*INFORMATION*:
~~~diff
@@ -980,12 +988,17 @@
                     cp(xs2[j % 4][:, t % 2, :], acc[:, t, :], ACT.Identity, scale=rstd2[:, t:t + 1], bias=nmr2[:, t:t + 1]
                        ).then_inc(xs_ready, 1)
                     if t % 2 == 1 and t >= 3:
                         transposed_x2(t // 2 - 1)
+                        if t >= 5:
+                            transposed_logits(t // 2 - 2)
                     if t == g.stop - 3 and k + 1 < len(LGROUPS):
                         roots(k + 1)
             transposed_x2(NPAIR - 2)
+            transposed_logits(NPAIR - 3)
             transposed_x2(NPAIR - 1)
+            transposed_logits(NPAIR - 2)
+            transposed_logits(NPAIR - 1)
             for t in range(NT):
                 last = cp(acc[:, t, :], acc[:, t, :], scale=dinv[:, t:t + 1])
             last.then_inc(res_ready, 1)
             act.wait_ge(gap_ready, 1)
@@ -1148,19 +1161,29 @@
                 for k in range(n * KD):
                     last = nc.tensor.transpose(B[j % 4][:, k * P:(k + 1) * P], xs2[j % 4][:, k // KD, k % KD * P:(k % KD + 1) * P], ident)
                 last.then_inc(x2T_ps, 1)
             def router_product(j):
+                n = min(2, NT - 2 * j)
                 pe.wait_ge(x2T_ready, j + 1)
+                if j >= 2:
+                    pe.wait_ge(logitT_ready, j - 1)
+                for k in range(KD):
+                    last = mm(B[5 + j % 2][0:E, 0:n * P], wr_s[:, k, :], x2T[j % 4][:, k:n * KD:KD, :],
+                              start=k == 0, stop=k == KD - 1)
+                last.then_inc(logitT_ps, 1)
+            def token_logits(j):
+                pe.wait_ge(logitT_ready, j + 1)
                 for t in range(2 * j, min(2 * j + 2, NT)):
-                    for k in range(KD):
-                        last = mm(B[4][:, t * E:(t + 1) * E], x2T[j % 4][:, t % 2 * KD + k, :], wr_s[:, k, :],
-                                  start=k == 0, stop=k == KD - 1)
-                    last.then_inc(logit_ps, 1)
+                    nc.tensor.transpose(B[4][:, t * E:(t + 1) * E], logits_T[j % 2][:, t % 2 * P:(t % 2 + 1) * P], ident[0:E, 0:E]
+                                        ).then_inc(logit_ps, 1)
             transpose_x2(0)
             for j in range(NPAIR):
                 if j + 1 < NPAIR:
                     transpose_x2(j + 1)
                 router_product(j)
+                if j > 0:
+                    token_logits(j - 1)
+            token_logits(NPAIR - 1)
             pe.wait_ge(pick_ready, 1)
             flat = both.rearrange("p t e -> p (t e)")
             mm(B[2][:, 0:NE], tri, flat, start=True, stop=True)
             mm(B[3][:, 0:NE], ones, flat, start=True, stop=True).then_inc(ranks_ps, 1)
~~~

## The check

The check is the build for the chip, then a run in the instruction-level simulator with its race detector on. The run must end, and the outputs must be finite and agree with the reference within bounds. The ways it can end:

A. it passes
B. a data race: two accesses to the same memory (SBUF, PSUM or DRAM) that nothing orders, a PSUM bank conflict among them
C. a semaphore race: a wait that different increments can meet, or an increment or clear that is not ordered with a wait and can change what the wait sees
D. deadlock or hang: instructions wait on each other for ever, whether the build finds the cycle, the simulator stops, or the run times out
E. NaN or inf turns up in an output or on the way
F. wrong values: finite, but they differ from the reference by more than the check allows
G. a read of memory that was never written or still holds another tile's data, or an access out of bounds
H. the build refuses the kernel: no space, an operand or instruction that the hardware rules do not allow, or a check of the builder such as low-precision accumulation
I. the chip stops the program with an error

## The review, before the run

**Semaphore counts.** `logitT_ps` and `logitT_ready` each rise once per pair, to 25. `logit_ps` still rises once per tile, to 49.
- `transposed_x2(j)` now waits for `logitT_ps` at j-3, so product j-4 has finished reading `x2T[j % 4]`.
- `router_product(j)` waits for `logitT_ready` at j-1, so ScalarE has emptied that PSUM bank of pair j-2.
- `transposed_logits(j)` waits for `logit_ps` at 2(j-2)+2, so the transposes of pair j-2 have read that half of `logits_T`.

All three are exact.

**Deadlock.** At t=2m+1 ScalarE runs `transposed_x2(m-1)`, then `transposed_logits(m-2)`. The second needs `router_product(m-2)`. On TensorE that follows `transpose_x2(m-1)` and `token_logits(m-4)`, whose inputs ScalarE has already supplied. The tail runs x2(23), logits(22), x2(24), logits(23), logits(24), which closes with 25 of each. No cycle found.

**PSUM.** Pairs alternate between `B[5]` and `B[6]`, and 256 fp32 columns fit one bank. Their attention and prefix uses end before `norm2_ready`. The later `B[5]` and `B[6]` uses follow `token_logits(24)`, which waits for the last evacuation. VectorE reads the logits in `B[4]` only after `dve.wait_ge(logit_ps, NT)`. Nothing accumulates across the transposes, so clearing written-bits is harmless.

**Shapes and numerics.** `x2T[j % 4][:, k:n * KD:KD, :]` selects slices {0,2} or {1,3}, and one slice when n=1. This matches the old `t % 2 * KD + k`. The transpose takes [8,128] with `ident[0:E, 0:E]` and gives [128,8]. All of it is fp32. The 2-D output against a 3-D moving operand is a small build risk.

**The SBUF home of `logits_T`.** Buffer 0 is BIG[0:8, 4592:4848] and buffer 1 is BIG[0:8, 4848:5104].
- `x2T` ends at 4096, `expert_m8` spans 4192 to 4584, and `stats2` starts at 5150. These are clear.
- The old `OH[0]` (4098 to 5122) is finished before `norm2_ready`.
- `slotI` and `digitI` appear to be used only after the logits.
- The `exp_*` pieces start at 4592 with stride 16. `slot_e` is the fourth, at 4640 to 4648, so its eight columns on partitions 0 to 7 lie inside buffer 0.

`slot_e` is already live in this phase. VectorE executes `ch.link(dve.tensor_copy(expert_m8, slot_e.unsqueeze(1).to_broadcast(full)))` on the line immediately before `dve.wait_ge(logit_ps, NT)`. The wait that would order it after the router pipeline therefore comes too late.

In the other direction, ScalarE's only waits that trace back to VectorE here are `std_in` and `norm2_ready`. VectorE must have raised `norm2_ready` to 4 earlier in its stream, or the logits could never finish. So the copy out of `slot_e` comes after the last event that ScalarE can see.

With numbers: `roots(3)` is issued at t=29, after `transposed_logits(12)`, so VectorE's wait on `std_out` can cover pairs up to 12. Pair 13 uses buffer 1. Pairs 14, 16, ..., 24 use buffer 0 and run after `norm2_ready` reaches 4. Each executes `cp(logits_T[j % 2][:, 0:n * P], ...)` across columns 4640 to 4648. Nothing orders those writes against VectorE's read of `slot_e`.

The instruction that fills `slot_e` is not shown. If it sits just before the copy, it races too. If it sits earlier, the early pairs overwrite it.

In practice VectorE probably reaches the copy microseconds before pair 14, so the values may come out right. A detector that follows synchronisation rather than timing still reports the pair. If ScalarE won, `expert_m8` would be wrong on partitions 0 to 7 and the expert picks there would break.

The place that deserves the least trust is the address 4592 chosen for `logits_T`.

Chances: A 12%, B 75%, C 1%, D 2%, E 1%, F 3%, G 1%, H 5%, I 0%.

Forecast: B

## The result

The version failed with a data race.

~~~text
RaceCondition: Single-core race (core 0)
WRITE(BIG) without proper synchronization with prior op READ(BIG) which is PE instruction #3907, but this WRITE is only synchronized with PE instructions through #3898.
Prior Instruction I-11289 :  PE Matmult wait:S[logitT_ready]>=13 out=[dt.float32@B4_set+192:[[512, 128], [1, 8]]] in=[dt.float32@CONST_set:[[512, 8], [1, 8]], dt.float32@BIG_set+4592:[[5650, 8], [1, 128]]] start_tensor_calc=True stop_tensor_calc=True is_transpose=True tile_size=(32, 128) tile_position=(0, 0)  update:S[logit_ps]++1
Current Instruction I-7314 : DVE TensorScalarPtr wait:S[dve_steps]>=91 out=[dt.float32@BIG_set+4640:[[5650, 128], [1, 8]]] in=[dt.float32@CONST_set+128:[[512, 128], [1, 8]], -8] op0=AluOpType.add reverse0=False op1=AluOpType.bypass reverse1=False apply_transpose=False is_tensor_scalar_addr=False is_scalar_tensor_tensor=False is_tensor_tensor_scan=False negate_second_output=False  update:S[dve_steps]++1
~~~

--

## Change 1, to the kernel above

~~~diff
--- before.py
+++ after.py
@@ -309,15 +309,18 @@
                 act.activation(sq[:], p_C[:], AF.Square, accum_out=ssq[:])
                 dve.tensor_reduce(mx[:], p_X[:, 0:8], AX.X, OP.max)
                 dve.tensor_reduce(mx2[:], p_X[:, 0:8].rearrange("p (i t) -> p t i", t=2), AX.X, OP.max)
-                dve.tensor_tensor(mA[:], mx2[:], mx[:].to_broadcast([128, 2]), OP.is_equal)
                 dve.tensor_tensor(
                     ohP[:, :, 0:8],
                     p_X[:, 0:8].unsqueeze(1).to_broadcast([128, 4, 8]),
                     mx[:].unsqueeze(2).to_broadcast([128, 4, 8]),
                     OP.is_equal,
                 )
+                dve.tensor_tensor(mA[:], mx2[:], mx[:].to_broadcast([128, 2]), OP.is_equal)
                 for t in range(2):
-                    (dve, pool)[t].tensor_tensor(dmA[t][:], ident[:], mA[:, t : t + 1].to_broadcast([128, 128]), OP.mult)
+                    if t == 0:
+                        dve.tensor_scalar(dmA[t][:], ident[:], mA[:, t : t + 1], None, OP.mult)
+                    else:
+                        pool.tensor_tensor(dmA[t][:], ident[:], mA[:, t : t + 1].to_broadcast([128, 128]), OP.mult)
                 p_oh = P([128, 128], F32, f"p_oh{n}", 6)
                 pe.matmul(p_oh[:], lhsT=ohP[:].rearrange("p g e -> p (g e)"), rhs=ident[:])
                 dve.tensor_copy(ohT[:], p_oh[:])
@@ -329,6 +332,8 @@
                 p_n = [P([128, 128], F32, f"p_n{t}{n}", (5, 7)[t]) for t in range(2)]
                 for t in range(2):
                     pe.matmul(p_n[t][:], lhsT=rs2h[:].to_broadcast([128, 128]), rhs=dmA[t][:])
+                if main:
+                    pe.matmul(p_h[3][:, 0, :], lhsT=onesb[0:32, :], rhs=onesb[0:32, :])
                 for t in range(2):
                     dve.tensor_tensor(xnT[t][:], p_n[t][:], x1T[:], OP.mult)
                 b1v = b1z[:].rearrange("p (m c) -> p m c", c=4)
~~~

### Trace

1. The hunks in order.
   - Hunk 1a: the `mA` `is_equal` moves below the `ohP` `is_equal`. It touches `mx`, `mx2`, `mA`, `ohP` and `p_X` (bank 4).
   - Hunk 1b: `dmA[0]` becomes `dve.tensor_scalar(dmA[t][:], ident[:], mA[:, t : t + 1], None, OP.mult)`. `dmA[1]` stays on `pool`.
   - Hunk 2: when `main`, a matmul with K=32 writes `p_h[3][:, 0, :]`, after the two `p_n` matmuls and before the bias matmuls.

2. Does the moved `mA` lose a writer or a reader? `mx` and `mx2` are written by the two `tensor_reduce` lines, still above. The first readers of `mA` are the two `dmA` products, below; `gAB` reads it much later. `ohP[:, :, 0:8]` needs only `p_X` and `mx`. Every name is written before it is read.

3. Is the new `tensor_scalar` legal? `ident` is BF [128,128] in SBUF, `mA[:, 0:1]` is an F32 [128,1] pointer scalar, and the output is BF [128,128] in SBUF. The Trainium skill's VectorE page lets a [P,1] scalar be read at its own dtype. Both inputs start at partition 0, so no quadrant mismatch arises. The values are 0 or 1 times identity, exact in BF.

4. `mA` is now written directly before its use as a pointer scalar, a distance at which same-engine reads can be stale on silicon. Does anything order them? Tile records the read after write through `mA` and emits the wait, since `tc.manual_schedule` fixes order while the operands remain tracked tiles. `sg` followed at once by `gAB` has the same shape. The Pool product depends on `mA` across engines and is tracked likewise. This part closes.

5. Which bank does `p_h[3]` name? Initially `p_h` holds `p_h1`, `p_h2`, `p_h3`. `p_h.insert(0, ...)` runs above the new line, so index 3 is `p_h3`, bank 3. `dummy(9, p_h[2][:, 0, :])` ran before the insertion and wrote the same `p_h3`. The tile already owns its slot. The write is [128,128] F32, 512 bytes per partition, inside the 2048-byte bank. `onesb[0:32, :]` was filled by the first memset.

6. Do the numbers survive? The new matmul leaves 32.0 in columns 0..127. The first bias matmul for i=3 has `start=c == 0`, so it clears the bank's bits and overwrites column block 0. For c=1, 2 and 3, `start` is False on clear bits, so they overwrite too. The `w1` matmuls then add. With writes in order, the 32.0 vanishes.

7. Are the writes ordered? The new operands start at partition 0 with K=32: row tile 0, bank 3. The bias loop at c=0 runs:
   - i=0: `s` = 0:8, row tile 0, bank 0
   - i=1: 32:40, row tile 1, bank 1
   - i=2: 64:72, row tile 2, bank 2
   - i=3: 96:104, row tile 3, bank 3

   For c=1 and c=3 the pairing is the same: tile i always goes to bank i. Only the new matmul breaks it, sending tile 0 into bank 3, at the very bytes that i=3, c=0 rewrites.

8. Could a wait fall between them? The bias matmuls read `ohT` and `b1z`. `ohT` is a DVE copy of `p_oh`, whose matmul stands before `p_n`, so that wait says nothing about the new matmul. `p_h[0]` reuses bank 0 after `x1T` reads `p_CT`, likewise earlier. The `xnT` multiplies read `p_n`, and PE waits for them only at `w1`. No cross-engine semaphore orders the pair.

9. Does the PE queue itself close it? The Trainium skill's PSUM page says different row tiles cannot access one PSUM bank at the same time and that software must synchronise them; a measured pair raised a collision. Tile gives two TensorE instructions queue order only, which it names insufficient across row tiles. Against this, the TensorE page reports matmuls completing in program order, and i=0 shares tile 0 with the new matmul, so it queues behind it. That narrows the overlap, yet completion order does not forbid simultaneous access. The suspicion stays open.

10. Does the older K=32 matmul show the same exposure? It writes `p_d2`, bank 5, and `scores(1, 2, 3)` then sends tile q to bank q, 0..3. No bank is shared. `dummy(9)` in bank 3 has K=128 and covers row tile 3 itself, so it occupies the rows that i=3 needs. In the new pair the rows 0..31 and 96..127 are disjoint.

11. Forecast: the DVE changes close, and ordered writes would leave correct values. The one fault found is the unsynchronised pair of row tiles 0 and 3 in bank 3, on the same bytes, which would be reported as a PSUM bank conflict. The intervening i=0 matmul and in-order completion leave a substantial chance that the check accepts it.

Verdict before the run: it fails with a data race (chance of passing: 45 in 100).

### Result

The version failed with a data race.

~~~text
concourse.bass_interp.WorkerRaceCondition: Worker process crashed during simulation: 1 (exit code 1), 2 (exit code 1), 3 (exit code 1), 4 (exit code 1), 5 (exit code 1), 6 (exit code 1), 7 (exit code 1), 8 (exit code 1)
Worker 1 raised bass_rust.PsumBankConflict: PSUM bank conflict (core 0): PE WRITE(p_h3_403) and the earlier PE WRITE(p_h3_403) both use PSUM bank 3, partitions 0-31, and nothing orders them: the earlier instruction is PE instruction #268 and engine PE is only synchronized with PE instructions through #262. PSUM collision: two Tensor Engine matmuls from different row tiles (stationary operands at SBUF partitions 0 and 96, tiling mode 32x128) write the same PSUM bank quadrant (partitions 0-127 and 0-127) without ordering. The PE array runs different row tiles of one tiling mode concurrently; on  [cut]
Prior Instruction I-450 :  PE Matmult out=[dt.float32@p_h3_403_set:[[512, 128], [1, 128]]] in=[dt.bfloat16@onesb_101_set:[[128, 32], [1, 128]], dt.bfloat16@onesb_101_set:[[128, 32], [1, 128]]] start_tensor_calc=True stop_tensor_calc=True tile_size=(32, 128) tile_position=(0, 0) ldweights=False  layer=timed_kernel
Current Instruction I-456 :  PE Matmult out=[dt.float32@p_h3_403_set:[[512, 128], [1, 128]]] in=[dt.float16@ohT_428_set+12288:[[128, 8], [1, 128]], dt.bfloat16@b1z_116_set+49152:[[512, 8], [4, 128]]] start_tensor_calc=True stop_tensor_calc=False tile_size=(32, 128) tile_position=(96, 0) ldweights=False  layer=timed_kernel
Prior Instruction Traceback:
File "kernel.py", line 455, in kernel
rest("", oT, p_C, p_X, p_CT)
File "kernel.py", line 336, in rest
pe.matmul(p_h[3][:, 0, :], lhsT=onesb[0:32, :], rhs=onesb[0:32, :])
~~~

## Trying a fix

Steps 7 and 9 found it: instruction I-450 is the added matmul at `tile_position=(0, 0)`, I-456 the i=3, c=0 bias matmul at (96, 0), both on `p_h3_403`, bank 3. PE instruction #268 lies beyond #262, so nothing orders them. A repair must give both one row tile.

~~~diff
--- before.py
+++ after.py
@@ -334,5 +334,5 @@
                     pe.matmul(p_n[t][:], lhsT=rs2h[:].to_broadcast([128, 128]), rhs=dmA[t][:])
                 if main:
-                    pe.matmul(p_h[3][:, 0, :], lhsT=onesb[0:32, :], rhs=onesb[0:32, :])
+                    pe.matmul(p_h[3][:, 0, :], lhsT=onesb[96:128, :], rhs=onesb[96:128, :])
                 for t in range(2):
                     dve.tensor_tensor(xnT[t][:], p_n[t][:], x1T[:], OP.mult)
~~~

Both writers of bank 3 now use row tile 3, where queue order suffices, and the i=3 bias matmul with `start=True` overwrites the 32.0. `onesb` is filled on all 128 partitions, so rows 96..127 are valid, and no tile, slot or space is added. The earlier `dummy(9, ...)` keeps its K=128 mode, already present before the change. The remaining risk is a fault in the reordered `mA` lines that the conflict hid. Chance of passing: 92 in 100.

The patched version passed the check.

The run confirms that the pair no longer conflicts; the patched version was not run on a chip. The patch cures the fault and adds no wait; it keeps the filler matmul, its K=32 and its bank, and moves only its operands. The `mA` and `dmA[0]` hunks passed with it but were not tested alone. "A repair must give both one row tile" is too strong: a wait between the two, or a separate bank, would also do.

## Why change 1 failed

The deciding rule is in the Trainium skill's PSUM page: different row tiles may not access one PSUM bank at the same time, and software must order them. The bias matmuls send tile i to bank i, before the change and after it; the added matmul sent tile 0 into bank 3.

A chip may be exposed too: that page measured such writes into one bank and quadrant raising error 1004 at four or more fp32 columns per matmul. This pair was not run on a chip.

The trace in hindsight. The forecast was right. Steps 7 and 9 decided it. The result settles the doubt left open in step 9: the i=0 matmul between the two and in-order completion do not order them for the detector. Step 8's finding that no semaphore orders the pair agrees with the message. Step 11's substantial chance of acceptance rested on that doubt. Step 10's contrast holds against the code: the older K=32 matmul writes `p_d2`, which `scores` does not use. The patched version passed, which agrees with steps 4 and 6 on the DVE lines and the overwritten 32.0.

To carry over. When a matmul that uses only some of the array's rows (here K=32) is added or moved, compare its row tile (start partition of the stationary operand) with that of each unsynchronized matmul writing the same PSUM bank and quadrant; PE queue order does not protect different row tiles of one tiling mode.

...

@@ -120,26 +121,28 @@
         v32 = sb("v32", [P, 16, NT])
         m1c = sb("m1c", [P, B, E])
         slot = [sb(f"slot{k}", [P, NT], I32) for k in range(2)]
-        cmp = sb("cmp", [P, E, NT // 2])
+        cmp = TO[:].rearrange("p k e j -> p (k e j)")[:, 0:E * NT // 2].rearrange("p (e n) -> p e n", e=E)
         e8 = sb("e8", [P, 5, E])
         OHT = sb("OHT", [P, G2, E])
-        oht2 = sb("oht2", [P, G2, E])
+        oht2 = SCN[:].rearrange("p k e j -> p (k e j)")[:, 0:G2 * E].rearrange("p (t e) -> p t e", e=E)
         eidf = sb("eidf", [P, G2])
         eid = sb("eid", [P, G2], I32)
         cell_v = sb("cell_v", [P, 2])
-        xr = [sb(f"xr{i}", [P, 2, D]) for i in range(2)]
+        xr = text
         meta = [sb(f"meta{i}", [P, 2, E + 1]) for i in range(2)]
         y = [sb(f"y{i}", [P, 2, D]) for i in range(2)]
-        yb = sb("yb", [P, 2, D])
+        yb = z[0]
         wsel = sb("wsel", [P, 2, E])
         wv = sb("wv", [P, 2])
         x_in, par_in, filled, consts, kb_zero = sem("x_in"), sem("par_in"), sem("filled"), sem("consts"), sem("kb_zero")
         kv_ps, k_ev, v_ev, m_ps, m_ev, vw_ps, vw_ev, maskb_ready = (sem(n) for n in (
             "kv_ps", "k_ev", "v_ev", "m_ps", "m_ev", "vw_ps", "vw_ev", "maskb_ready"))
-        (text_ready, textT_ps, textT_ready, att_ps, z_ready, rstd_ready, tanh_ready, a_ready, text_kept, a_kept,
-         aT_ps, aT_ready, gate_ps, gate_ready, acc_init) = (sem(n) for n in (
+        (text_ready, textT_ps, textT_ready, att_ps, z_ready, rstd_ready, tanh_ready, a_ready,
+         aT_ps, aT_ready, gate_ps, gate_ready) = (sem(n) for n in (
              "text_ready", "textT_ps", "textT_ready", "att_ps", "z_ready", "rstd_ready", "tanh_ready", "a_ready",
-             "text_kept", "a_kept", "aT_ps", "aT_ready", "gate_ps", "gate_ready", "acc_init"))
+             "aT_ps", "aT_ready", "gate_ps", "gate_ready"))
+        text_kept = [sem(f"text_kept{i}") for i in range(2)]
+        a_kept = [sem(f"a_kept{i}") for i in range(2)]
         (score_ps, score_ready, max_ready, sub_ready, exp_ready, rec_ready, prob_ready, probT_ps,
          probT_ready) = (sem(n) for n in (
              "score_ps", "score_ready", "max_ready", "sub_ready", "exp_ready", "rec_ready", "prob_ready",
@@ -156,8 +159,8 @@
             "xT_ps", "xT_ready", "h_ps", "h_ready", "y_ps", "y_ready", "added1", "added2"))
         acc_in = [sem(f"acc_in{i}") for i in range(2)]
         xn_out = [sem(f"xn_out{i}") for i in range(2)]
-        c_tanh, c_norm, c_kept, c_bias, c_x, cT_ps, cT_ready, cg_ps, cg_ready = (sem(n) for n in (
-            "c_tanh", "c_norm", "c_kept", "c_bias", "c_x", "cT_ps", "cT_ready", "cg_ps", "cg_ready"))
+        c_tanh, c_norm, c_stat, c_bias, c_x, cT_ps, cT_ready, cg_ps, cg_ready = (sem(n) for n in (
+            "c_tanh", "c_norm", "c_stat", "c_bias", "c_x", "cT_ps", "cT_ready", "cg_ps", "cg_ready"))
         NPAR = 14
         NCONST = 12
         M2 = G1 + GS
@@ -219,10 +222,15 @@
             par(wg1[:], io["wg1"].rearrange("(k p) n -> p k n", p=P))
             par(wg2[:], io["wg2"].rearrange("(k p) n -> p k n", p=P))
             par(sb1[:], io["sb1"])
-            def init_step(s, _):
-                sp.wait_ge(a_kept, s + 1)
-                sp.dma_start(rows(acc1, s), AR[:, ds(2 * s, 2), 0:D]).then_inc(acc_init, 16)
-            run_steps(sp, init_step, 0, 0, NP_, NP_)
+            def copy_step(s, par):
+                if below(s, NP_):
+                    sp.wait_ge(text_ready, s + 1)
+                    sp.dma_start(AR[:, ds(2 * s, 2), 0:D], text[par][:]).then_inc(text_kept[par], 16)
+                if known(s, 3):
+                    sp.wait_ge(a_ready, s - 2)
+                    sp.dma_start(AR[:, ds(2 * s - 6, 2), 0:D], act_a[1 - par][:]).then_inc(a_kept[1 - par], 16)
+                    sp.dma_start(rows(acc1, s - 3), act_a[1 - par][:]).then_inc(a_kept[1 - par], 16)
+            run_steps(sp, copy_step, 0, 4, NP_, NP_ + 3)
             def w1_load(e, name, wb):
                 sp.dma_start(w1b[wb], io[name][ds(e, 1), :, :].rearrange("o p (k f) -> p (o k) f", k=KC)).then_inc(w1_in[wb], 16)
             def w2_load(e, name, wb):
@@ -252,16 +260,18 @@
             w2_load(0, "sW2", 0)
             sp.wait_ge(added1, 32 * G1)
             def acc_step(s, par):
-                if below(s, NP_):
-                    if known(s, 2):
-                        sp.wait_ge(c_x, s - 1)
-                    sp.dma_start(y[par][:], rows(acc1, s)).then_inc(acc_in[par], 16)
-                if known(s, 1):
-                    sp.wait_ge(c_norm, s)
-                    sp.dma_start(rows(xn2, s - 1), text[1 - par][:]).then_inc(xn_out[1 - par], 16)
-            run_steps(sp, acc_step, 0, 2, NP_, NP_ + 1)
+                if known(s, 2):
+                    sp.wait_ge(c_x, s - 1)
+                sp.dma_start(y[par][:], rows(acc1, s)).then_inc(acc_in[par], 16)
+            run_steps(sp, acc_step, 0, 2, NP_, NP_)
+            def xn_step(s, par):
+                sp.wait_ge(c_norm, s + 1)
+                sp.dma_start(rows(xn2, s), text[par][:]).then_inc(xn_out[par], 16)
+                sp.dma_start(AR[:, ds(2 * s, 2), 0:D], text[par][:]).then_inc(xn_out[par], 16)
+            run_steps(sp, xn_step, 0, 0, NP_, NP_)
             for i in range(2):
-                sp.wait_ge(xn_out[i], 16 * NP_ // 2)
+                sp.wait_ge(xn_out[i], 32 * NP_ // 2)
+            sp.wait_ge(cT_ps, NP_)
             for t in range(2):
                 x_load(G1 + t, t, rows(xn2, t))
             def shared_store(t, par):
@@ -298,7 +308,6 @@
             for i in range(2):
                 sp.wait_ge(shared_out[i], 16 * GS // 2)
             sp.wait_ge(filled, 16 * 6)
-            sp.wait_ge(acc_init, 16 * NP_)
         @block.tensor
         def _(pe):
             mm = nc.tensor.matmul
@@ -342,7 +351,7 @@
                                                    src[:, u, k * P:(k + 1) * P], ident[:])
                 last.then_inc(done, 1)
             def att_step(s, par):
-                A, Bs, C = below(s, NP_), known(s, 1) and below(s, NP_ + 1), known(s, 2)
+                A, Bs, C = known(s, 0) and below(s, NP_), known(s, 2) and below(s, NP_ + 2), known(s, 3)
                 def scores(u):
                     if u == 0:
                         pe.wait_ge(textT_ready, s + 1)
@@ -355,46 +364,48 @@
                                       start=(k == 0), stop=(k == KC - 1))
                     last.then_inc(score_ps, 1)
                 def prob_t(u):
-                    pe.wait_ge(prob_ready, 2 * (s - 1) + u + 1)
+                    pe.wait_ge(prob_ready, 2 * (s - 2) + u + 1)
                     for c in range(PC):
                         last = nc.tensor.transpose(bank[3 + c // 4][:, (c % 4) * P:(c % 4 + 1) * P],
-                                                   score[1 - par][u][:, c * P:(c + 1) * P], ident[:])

*WHAT TO WORK ON*: Retype only the stretch of lines above starting at the one with "transposed_x2(t // 2" and stopping at the one with "min(2, NT - 2 * j)", exactly as written, with both kept.

*ANSWER TO THE PROBLEM*:
                         transposed_x2(t // 2 - 1)
+                        if t >= 5:
+                            transposed_logits(t // 2 - 2)
                     if t == g.stop - 3 and k + 1 < len(LGROUPS):
                         roots(k + 1)
             transposed_x2(NPAIR - 2)
+            transposed_logits(NPAIR - 3)
             transposed_x2(NPAIR - 1)
+            transposed_logits(NPAIR - 2)
+            transposed_logits(NPAIR - 1)
             for t in range(NT):
                 last = cp(acc[:, t, :], acc[:, t, :], scale=dinv[:, t:t + 1])
             last.then_inc(res_ready, 1)
             act.wait_ge(gap_ready, 1)
@@ -1148,19 +1161,29 @@
                 for k in range(n * KD):
                     last = nc.tensor.transpose(B[j % 4][:, k * P:(k + 1) * P], xs2[j % 4][:, k // KD, k % KD * P:(k % KD + 1) * P], ident)
                 last.then_inc(x2T_ps, 1)
             def router_product(j):
+                n = min(2, NT - 2 * j)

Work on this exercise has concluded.